# Task to complete
Scan the records below. List lines holding "beside".

# Records for processing
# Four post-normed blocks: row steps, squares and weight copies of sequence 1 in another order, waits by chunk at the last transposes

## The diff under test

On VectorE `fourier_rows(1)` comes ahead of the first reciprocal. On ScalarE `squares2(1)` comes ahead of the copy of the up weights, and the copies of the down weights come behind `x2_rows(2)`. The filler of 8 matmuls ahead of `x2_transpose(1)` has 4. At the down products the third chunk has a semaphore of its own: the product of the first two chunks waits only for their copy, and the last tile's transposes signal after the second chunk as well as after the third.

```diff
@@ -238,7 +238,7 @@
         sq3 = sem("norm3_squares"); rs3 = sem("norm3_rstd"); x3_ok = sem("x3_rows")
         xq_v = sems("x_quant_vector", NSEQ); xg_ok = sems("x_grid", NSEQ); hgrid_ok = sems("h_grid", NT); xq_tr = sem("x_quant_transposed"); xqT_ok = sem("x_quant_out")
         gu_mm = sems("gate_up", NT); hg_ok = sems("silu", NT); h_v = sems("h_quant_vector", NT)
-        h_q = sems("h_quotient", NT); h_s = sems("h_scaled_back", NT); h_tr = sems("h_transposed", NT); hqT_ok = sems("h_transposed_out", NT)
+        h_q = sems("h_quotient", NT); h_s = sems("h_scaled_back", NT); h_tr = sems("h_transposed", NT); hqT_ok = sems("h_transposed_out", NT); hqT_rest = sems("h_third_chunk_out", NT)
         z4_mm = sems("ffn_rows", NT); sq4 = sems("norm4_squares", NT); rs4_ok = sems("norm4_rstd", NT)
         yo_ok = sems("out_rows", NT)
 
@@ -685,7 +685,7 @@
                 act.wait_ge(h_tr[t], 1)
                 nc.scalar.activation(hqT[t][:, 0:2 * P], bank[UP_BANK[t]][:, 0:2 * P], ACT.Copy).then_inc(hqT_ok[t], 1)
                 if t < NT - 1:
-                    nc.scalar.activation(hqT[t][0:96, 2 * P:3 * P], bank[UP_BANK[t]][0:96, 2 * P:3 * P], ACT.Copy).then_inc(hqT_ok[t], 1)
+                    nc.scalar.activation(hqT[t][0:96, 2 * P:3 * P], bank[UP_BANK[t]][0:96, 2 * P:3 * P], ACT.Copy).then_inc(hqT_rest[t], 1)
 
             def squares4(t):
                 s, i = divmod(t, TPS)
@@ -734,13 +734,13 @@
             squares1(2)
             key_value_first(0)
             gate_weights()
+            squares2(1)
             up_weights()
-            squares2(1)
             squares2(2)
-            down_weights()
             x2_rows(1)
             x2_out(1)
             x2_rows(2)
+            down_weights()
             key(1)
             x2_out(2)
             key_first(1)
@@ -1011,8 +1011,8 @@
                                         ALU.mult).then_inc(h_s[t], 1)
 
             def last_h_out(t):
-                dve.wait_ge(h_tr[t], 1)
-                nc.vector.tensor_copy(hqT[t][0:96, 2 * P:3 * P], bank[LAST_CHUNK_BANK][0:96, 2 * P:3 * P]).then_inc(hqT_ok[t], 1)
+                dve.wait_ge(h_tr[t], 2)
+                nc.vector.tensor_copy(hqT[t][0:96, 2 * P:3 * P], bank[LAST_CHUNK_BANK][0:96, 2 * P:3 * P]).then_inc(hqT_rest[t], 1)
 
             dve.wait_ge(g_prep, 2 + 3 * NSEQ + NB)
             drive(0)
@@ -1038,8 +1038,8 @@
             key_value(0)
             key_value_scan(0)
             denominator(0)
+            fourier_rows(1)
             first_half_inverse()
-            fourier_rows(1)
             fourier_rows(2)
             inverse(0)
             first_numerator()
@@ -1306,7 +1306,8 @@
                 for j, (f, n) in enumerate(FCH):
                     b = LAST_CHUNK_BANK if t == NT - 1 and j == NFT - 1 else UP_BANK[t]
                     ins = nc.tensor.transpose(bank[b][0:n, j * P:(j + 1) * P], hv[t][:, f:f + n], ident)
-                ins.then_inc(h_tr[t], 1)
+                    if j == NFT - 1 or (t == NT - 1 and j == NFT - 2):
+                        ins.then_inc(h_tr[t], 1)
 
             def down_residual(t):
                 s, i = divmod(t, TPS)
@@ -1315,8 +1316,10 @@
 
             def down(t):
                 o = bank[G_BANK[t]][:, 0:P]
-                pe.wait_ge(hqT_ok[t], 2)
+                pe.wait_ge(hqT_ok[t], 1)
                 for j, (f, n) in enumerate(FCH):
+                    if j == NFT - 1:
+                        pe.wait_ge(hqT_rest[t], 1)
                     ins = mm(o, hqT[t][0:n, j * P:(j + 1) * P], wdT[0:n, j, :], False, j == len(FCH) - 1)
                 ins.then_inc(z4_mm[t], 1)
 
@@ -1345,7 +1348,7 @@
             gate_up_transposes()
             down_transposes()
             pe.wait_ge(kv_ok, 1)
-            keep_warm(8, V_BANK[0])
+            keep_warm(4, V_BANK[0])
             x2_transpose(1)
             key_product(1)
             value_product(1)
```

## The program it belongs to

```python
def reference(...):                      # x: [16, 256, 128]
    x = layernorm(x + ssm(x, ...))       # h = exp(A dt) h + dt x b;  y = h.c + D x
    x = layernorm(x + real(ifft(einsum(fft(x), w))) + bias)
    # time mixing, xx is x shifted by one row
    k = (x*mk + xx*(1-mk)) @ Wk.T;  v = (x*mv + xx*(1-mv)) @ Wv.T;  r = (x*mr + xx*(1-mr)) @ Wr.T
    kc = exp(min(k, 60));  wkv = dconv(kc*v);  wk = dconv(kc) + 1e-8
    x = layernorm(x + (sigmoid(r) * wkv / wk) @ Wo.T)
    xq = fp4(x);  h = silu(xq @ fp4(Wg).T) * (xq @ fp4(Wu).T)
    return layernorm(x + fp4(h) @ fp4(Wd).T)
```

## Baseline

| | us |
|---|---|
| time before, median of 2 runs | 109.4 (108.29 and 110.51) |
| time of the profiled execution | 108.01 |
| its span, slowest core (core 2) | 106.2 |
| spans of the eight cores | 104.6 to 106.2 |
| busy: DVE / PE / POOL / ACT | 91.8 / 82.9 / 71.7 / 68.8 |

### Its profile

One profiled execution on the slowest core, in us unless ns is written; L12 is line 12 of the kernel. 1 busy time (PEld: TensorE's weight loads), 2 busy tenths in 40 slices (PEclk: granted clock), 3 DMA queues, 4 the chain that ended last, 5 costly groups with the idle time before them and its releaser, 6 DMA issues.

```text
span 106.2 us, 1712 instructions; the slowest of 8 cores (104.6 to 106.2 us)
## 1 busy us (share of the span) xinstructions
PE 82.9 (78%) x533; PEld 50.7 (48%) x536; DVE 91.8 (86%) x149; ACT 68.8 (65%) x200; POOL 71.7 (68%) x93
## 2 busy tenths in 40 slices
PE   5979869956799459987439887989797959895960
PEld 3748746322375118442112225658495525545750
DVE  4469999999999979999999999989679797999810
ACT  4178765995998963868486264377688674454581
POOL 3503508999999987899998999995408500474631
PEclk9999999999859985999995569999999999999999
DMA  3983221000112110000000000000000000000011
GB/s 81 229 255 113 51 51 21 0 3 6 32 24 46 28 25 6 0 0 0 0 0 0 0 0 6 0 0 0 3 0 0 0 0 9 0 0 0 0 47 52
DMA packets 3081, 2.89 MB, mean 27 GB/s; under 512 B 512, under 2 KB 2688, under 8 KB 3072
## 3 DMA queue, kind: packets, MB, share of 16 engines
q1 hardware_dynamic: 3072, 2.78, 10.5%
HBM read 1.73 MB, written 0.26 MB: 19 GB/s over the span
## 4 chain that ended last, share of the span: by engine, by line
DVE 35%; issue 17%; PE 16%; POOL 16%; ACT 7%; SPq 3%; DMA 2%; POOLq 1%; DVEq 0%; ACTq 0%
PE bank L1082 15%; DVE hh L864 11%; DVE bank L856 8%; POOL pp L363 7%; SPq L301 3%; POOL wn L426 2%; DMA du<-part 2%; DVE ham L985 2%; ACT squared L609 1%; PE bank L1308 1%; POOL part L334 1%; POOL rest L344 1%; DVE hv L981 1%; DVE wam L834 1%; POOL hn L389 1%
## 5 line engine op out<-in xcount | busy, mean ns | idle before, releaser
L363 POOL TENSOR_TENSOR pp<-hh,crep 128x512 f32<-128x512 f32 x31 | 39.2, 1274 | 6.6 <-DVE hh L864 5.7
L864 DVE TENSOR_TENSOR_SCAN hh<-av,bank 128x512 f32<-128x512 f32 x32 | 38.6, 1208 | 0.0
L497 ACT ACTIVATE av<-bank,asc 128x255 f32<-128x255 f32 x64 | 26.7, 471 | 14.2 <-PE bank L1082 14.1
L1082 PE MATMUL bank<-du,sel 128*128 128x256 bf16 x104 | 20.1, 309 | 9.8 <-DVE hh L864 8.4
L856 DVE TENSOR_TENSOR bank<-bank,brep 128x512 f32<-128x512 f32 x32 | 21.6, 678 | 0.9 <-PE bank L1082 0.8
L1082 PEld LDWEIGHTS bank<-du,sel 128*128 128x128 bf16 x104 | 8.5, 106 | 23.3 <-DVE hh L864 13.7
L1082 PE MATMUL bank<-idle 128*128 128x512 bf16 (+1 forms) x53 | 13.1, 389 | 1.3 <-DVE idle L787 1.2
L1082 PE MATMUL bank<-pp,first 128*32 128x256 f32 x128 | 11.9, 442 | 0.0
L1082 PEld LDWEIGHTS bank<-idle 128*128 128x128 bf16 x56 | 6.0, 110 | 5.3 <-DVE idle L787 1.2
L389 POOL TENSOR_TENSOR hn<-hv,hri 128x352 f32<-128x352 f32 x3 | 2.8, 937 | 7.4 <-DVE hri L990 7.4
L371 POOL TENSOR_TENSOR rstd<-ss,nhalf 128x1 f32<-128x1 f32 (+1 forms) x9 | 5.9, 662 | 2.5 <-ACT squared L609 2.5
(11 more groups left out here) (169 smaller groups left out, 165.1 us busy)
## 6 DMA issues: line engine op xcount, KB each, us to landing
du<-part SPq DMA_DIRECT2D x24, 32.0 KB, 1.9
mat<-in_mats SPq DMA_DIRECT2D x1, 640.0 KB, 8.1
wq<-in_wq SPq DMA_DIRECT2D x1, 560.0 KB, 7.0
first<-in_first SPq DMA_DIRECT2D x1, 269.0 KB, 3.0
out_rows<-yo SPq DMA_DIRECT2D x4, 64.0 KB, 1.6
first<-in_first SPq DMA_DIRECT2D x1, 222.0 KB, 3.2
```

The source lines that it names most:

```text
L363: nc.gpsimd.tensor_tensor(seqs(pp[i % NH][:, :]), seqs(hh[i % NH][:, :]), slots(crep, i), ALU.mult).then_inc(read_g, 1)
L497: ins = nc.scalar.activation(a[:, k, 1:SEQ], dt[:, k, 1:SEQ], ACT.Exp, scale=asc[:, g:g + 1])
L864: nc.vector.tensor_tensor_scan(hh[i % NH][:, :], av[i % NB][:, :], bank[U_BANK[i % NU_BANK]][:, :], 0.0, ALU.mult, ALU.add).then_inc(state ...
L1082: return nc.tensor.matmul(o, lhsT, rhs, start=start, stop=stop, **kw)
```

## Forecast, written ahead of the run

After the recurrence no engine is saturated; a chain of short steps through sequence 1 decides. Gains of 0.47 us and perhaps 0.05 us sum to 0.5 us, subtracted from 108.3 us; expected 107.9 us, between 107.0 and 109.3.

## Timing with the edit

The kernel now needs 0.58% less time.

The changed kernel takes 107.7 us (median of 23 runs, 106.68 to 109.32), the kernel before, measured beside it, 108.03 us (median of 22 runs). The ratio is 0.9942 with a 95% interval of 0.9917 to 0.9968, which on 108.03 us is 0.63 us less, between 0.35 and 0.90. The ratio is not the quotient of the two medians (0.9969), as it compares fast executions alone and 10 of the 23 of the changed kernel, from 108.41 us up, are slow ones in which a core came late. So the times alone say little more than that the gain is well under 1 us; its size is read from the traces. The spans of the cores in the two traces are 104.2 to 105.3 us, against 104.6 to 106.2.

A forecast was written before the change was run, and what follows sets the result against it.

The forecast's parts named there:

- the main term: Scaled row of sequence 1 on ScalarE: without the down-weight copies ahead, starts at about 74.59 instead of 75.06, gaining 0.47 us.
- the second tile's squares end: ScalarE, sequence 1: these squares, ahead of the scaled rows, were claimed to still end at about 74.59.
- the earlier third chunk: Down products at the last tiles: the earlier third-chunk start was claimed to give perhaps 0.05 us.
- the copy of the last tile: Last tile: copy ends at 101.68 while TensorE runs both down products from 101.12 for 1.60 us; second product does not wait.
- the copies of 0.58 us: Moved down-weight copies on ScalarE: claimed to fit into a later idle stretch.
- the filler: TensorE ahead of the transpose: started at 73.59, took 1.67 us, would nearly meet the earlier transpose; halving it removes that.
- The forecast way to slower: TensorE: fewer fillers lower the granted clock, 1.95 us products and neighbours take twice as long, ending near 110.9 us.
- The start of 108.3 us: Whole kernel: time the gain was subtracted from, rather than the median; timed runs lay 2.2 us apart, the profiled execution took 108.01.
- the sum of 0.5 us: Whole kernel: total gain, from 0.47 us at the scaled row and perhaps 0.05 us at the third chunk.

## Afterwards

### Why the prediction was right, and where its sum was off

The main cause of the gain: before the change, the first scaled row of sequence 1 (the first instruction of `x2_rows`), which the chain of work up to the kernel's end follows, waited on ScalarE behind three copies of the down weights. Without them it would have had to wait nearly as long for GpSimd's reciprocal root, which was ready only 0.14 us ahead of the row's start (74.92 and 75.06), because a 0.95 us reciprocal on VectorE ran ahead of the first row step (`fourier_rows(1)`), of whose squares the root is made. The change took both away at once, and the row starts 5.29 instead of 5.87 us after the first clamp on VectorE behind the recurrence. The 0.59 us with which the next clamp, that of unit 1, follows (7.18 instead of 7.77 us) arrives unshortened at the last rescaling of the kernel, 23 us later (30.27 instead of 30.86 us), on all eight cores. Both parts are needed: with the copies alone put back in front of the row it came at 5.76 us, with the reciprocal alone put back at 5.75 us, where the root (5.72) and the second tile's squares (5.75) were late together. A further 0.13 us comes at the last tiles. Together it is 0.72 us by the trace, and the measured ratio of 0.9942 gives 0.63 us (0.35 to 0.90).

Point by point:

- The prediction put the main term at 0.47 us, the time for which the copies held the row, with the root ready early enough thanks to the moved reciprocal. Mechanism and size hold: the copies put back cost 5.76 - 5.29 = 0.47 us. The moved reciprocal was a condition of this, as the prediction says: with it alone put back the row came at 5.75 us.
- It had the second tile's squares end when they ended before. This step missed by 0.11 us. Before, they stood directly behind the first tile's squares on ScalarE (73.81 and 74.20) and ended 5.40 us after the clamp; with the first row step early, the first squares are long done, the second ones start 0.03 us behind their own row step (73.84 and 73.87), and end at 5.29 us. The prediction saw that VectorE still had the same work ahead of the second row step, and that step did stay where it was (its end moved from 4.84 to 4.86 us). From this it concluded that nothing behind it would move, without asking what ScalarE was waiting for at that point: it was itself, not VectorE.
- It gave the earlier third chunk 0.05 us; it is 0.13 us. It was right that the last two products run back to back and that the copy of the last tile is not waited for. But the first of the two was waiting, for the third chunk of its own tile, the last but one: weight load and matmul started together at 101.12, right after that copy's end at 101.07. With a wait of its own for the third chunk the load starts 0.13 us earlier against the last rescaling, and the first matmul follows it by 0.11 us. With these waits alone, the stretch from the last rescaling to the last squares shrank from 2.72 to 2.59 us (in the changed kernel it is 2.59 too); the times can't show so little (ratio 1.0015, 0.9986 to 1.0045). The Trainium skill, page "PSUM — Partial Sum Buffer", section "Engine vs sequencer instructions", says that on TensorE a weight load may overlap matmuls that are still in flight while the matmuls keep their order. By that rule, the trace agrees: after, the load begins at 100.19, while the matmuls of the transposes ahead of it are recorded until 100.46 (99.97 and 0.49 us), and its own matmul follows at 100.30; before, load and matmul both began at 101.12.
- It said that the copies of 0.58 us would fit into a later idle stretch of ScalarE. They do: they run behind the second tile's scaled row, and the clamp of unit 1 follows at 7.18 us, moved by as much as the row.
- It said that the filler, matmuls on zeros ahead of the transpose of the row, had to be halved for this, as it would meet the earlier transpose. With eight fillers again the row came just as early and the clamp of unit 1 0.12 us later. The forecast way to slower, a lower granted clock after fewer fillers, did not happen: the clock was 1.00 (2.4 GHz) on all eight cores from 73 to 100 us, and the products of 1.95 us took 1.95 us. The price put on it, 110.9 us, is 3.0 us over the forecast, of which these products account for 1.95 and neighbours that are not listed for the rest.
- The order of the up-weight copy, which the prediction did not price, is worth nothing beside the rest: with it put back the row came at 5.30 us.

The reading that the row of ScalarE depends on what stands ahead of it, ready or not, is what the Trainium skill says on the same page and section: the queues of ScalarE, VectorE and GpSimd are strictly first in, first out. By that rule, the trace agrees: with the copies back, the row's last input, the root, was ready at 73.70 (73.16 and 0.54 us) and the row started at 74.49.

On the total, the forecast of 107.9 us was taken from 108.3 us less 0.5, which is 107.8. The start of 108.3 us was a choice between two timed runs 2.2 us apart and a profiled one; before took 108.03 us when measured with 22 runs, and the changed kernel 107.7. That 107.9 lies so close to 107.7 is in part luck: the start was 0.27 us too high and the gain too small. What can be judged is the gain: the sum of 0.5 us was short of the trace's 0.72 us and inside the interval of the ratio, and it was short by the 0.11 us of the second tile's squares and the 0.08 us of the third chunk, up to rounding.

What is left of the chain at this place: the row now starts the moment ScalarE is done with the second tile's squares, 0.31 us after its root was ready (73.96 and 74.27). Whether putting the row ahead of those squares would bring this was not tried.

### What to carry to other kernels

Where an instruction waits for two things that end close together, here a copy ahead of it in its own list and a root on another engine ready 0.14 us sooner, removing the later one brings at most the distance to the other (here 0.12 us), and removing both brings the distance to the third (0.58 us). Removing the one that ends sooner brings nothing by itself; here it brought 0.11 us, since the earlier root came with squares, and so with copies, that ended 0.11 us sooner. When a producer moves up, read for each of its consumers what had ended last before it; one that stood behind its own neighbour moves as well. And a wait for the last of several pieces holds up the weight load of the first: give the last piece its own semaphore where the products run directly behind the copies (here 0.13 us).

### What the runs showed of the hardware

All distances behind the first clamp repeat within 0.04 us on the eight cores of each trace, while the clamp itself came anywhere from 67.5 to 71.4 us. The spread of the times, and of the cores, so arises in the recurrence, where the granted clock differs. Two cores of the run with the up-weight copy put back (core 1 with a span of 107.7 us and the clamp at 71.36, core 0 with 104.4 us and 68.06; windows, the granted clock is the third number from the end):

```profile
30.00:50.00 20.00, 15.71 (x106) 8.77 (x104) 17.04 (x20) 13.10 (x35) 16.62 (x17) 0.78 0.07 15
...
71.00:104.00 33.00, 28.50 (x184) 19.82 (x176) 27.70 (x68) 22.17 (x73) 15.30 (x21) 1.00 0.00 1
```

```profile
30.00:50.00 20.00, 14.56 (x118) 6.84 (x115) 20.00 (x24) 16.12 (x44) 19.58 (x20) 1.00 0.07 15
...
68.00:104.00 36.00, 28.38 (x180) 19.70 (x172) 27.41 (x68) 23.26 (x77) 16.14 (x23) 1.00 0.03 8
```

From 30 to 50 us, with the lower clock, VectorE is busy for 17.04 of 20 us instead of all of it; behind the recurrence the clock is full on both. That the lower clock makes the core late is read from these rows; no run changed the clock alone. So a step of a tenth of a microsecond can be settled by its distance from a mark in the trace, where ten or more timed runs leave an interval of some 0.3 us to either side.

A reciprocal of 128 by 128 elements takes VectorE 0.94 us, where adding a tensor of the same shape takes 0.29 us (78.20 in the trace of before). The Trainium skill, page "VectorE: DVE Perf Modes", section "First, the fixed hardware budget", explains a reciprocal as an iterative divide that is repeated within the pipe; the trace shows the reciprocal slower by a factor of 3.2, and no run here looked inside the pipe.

# Answer below
The changed kernel takes 107.7 us (median of 23 runs, 106.68 to 109.32), the kernel before, measured beside it, 108.03 us (median of 22 runs). The ratio is 0.9942 with a 95% interval of 0.9917 to 0.9968, which on 108.03 us is 0.63 us less, between 0.35 and 0.90. The ratio is not the quotient of the two medians (0.9969), as it compares fast executions alone and 10 of the 23 of the changed kernel, from 108.41 us up, are slow ones in which a core came late. So the times alone say little more than that the gain is well under 1 us; its size is read from the traces. The spans of the cores in the two traces are 104.2 to 105.3 us, against 104.6 to 106.2.
- The order of the up-weight copy, which the prediction did not price, is worth nothing beside the rest: with it put back the row came at 5.30 us.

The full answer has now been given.